Question

How do I find the product of two imaginary numbers?

Answer 1

Hint: We are asked to product (multiply) two imaginary numbers. To solve this, we start by understanding about the real number. We will work on what are real numbers and imaginary numbers, we will find the product of some imaginary number, using those examples we will learn how to find the product for the general case.

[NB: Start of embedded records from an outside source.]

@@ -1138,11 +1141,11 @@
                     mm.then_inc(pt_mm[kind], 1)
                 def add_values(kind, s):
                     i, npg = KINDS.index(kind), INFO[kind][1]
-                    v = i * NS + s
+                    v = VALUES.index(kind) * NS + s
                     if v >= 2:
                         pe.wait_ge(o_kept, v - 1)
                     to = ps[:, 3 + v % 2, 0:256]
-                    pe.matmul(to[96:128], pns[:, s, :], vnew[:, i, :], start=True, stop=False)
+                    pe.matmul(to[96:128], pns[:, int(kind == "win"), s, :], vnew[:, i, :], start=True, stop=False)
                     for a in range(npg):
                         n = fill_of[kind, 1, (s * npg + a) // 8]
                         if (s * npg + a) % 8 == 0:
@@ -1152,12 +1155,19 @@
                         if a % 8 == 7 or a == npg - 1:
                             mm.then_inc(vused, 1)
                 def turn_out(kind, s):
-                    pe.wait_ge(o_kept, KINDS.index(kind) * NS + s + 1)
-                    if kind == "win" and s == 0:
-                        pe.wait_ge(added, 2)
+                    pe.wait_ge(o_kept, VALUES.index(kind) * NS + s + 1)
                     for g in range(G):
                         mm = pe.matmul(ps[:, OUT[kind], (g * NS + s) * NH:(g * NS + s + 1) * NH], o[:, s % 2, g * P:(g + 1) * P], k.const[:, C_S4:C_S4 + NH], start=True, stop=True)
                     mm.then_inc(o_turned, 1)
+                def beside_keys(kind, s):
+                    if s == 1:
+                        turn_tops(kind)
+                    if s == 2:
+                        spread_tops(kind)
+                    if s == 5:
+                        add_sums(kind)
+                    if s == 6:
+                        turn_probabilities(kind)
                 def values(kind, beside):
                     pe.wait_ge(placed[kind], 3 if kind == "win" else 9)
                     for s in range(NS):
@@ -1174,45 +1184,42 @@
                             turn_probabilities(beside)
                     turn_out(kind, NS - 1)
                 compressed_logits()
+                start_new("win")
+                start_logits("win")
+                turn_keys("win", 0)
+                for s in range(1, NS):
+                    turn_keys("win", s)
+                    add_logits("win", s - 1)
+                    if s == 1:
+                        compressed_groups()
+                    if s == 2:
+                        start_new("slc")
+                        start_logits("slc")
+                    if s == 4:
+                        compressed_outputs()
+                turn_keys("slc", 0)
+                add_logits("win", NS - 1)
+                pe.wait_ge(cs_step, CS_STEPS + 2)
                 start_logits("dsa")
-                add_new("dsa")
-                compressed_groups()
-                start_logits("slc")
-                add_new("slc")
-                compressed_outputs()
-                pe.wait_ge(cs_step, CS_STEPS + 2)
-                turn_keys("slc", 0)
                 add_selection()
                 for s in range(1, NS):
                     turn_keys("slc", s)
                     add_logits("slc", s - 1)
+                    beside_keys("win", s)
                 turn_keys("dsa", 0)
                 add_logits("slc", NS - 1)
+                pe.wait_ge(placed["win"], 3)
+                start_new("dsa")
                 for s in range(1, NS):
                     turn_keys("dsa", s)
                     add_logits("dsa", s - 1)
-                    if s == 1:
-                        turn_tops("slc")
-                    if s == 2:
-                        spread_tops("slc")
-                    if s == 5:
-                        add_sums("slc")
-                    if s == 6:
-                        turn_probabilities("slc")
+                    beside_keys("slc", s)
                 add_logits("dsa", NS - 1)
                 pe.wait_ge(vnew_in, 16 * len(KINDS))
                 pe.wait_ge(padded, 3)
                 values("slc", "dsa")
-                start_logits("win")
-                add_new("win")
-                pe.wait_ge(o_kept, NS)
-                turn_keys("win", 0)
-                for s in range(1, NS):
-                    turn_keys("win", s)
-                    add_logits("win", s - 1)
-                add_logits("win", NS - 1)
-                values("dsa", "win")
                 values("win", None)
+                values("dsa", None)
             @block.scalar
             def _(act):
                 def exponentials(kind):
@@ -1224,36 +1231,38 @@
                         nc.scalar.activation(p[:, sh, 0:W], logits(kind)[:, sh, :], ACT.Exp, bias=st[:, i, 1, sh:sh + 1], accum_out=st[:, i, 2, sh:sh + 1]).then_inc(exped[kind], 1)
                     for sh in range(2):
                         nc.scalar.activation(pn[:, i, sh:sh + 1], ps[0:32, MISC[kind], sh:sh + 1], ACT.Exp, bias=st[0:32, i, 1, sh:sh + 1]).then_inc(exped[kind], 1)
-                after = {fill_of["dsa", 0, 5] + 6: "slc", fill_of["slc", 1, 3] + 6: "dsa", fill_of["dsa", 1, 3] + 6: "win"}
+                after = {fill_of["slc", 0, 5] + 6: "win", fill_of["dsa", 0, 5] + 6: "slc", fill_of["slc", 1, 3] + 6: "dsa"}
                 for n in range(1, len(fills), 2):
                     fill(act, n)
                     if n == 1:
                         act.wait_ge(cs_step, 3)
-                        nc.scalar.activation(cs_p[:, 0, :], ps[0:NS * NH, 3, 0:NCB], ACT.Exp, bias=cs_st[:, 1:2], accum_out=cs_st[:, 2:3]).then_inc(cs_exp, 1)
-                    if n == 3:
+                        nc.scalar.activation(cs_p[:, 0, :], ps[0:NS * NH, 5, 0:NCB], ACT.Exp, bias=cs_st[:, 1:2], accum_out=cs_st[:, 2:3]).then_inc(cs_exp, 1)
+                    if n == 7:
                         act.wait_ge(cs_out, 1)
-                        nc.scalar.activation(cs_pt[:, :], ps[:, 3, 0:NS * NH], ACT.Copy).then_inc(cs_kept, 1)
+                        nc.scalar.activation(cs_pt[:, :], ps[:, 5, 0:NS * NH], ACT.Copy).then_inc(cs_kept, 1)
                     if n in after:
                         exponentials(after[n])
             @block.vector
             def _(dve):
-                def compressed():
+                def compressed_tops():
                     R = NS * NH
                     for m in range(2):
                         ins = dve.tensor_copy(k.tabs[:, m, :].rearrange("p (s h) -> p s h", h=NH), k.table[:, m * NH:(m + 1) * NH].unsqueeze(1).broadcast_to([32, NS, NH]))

Complete step by step solution:
We are given that we have to find the product of imaginary numbers, since we have no number so we have to find the product of arbitrary imaginary numbers to learn.
To do this, we will first go into complex numbers.
In general, complex numbers are given as $a+ib$ , where ‘a’ is called real part while ‘b’ is called imaginary part and ‘I’ is called iota and used to denote as $\sqrt{-1}$ .
On the value of ‘a’ and ‘b’, complex numbers show their behavior.
If the value of $a=0$ , then complex numbers are $0+ib=ib$ such form one called an imaginary number.
We are asked to find the product of such numbers, to learn about this, we need to know how iota behaves when they are produced.
So,
$\begin{align}
  & i=\sqrt{-1} \\
 & {{i}^{2}}=-1 \\
 & {{i}^{3}}=-i \\
 & {{i}^{4}}=1 \\
\end{align}$
Let us consider examples of imaginary complex numbers or say imaginary numbers.
Say we have 3i and 4i.
Then the product of $3i\times 4i=3\times 4\times i\times i$ .
As $3\times 4=12$ and $i\times i={{i}^{2}}$ .
So, $3i\times 4i=3\times 4\times i\times i$
$=12{{i}^{2}}$ .
As ${{i}^{2}}=-1$ so –
$=-12$ (As $12{{i}^{2}}=-1\times 12=-12$ )
So, we get a product of $3i\times 4i$ is -12.
So, in general the product of two imaginary numbers is always real and it is given as negative of the product of the number.
So, if we have to say xi and yi then their product is $xi\times yi=-xy$ always.
So, when we produce the two imaginary numbers then we get the result as negative of the product of coefficients if ‘i’.

Note: It is necessary to know about the power of iota as it play vital role, when we multiply by zero imaginary number to non zero imaginary number then product is always zero as
 $\begin{align}
  & 0i\times xi=-x\times 0 \\
 & =-x\times 0 \\
 & =0 \\
\end{align}$
And we can write ‘0’ as 0i.
Si, 0 is imaginary as we can write it in the form of $0+0i$ .
Real numbers are those whose imaginary part ‘b’ of the complex number are zero, mean is for any $z=a+ib$ ,$b=0$ , then such 2 are considered as real numbers.